Munis Enjoy Surprising Pre-Holiday Rally

Unexpectedly, the municipal market ended the week not with a whimper but a bang.

A lackluster Labor Department jobs report and rumbles from Greece ultimately stirred otherwise static muni yields to close out a storm-stricken and desultory week with a flourish of a rally. And though activity on the day was sparse, traders said, it was meaningful.

“The muni rally was pretty significant, lifting offerings from stalled primary deals and thinning secondary blocks in general,” wrote Municipal Market Data’s Randy Smolik in a report on the day’s session.

Tax-exempt yields saw sizable gains across all but the front end of the curve, according to the MMD scale. For maturities in 2016 and 2017, yields fell two to three basis points. Yields with maturities between 2018 and 2034 dropped six to seven basis points. Those for maturities beyond 2034 ended eight to 10 basis points lower.

The benchmark 10-year yield on Friday fell seven basis points to 2.17% to end the day. On the week, it plunged nine basis points.

The 30-year yield plummeted 10 basis points on the day and the week to 3.78%. The two-year yield remained unchanged at 0.30% for an 18th consecutive session, continuing to hover at its lowest level in more than 40 years.

Treasuries sparked Friday’s muni rally through one of their own which pushed yields to barrel-scraping levels, though not across the curve. The 10-year benchmark yield plunged 13 basis points to a near-record 2.01%. On the week, it fell 18 basis points, including 26 basis points from Monday’s close.

The 30-year yield has dropped 19 basis points on the day to 3.37%, and 22 basis points for the week.

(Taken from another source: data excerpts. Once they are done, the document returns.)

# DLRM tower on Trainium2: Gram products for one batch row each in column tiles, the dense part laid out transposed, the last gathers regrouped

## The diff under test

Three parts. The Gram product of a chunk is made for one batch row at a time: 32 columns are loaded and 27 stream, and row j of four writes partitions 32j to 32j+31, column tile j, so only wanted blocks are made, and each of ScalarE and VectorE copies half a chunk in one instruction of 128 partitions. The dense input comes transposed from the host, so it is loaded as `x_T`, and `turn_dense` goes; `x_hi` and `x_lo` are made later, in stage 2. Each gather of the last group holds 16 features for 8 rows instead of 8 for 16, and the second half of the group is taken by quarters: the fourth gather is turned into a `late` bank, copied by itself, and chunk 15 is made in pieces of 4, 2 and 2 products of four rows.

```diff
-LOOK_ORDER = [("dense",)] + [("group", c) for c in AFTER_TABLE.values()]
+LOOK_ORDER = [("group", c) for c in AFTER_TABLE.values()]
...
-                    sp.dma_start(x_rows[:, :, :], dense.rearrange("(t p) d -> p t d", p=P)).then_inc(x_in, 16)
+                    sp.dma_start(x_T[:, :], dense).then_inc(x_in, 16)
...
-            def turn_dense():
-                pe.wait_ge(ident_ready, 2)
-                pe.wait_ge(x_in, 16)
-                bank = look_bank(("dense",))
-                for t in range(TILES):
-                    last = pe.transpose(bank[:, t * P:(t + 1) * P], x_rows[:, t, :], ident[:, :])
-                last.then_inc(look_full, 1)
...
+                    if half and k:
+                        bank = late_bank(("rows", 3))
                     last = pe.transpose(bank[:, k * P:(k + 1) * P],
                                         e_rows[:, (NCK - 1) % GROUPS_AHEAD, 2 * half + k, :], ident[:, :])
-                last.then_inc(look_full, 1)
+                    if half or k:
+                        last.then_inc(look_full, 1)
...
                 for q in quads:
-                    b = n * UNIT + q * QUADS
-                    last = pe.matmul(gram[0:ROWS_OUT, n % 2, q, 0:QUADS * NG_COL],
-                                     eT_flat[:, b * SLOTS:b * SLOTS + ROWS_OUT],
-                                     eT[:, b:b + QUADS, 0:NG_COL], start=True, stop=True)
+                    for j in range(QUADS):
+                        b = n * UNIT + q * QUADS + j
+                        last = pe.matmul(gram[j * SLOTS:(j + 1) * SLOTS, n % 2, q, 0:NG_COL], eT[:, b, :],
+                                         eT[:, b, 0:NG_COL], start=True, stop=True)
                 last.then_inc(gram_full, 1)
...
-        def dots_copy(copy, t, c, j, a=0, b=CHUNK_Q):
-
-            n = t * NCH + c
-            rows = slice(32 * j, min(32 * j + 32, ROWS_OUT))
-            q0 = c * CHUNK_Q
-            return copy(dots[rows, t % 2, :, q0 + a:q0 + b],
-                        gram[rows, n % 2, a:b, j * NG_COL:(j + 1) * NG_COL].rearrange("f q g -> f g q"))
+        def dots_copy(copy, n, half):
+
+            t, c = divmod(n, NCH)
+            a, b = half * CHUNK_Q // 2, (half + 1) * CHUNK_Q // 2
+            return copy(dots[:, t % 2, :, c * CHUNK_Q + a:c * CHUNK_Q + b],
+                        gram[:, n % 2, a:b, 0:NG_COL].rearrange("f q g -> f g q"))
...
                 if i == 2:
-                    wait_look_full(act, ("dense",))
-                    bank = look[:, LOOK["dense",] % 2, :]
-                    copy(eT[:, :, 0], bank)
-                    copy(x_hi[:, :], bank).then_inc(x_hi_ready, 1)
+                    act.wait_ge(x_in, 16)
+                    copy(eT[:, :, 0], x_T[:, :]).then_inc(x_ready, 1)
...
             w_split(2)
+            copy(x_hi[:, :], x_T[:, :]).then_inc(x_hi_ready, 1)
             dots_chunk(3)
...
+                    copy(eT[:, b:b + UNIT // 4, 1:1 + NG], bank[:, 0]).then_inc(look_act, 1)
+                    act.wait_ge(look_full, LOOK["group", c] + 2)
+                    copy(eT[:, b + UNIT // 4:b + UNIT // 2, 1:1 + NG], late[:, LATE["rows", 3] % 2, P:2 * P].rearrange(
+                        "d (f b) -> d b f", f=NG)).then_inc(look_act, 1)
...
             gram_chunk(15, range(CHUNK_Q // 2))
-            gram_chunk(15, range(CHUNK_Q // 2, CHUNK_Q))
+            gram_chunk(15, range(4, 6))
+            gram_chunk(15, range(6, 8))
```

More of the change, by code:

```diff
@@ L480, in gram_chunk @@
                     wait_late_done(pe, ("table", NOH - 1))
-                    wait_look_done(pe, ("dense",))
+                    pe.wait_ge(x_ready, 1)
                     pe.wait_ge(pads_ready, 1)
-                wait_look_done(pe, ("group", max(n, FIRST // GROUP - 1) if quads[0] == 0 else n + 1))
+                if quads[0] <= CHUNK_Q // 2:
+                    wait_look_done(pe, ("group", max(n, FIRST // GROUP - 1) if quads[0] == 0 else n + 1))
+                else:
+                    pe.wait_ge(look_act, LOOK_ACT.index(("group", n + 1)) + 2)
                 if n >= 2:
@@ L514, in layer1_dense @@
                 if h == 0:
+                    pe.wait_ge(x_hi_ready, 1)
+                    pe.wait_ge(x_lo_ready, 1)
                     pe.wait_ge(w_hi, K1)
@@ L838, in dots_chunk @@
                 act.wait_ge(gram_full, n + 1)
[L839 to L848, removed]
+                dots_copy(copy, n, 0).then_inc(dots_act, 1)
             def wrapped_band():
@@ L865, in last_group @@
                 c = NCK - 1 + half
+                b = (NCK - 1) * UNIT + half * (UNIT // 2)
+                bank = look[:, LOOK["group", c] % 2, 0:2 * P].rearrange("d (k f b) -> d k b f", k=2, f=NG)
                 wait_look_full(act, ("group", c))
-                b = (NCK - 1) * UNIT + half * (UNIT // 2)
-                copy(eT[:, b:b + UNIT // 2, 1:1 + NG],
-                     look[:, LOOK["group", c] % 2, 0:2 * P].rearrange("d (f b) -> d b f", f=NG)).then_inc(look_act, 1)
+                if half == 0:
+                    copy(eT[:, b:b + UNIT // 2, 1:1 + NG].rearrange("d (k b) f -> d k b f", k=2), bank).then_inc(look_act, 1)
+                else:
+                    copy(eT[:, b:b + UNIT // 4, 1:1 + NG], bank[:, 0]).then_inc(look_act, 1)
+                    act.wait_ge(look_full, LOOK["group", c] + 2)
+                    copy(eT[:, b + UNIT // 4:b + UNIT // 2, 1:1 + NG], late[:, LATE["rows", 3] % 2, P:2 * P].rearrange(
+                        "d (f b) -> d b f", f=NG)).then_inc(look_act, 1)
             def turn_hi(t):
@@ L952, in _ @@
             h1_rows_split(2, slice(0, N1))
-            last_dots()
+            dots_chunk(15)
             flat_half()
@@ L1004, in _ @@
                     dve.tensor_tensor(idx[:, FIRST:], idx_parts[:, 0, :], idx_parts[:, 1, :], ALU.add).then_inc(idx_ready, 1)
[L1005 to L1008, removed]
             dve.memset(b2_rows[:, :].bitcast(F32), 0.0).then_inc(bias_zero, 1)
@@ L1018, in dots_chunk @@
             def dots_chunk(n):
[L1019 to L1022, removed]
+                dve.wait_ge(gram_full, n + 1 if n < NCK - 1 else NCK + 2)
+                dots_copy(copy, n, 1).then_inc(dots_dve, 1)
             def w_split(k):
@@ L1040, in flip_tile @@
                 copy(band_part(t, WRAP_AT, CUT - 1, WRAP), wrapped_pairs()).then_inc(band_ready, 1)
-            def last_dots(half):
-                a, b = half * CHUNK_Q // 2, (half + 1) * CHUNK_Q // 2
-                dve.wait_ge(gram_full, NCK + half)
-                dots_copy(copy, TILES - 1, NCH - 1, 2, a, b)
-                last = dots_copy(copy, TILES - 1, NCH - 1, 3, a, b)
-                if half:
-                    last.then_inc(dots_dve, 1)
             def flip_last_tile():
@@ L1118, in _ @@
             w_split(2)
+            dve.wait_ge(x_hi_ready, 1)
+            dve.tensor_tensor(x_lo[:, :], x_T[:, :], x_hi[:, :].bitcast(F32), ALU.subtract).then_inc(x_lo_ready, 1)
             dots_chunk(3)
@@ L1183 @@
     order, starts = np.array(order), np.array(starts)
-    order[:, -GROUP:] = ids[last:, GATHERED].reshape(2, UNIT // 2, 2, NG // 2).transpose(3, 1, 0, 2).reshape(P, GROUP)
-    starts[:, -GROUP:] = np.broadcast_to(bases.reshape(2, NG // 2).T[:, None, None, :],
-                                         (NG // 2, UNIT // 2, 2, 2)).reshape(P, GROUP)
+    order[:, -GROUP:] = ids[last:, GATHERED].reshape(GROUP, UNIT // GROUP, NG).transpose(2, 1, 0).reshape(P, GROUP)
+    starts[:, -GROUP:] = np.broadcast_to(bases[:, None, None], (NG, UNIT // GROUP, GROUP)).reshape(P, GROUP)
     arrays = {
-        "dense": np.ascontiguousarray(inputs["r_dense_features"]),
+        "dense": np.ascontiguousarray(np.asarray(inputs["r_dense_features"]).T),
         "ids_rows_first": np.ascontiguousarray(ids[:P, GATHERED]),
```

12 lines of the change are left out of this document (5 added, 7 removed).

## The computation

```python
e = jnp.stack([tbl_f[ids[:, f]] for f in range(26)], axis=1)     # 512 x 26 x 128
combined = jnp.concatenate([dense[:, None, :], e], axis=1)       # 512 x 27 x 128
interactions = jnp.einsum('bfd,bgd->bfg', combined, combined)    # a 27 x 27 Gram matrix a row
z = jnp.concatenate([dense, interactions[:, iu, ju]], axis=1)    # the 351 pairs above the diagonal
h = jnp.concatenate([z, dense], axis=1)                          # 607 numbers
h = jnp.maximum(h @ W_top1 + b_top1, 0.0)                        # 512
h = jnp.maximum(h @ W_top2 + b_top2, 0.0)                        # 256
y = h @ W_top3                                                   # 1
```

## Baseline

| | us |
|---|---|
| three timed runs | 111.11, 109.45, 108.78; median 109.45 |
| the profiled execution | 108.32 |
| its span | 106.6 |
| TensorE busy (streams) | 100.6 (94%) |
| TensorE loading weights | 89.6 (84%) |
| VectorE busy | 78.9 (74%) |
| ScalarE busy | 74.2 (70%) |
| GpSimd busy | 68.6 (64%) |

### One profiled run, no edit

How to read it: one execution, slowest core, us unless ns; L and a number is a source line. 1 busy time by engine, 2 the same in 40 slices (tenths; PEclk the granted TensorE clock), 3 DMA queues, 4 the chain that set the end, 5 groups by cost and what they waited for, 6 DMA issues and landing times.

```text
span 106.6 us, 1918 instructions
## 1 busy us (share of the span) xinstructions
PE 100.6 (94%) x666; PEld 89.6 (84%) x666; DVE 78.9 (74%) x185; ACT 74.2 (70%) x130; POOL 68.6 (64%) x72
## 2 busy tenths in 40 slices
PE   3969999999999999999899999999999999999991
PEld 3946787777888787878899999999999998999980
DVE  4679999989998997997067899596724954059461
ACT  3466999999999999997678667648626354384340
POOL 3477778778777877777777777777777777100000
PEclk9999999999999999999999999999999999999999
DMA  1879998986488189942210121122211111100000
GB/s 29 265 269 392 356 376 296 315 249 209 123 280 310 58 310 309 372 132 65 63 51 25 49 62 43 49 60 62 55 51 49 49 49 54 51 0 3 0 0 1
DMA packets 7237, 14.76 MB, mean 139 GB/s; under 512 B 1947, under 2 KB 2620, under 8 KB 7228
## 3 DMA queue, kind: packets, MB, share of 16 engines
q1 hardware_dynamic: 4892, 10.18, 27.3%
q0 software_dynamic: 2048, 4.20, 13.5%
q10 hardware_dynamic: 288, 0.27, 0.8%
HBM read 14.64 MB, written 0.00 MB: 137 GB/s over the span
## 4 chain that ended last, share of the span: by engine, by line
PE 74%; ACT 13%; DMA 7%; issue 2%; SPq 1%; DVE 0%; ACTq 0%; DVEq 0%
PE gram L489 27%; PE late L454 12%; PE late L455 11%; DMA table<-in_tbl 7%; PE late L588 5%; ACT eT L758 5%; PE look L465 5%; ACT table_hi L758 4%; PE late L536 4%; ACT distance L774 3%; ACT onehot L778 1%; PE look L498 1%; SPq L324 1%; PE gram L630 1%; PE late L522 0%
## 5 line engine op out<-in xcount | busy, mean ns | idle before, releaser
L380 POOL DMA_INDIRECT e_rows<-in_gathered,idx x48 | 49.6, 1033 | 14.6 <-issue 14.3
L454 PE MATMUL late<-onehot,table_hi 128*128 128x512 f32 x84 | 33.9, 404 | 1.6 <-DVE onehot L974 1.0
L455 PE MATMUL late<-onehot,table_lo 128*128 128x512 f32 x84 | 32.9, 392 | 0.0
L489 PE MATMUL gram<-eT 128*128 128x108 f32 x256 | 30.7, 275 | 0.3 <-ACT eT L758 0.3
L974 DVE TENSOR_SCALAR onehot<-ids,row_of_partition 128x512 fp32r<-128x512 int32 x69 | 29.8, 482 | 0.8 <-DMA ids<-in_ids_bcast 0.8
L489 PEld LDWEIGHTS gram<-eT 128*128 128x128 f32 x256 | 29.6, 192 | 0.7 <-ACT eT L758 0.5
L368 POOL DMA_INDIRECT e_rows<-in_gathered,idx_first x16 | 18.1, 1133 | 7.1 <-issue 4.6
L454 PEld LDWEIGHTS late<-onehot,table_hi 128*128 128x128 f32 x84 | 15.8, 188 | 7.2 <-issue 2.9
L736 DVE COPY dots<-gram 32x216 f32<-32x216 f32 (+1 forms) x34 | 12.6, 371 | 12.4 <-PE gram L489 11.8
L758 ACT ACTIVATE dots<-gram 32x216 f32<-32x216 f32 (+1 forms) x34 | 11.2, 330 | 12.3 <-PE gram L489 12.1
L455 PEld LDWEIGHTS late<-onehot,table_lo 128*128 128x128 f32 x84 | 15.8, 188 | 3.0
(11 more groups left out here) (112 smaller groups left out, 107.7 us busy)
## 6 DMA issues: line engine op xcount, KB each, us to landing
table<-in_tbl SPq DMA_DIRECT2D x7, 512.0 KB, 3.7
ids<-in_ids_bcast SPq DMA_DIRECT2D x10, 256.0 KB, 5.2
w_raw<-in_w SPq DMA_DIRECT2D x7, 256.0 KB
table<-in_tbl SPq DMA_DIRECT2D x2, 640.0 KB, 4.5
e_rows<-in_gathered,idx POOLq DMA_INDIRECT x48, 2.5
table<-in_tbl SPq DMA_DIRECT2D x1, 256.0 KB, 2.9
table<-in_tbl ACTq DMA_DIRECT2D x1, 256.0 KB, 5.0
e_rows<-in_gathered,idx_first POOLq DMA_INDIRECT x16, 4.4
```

The two-year yield, though, ticked up two basis points to 0.21%. For the week, it inched up one basis point.

New-issuance volume is expected to rise during the holiday week. Industry estimates place the total for this week at $2.99 billion, versus a pathetic $1.72 billion that came to market last week.

Investors pulled their money from municipal bond mutual funds for a sixth consecutive week. The week ending Aug. 31 saw $282 million in outflows from muni bond funds that report their flows weekly, according to Lipper FMI.

The withdrawals have increased from those of the previous week, when there were net outflows for muni bond funds of $148 million.

High-yield muni funds also saw their sixth straight week of outflows. Funds that report weekly saw outflows of $108 million, Lipper reported, against outflows of $35 million the previous week.

Low absolute yields, and not credit concerns, lie behind the latest run of outflows, according to RBC Capital Markets’ Chris Mauro. But while munis, equities, and other taxable fixed-income funds were each seeing outflows in early August, he noted in a recent post on fund flows, only tax-exempt funds continued to see outflows by month’s end.

“While recent muni outflows have been rather modest and not nearly at the pace we saw last winter,” Mauro wrote, “we do find it unsettling that, at the moment, munis seem to be the only asset class squarely out of favor with mutual fund investors.”

In economic news, the Labor Department reported Friday that U.S. employers added no jobs in August, shocking market expectations and leaving the unemployment rate unchanged at 9.1%.

What’s more, numbers for July and June were revised downward by 58,000 jobs, showing a weaker labor market than economists perceived up to now.

The equities markets, accordingly, had a rough outing. The major indexes all ended the session down by at least 2.20% from Thursday’s close. The Dow Jones Industrial Average lost 253 points.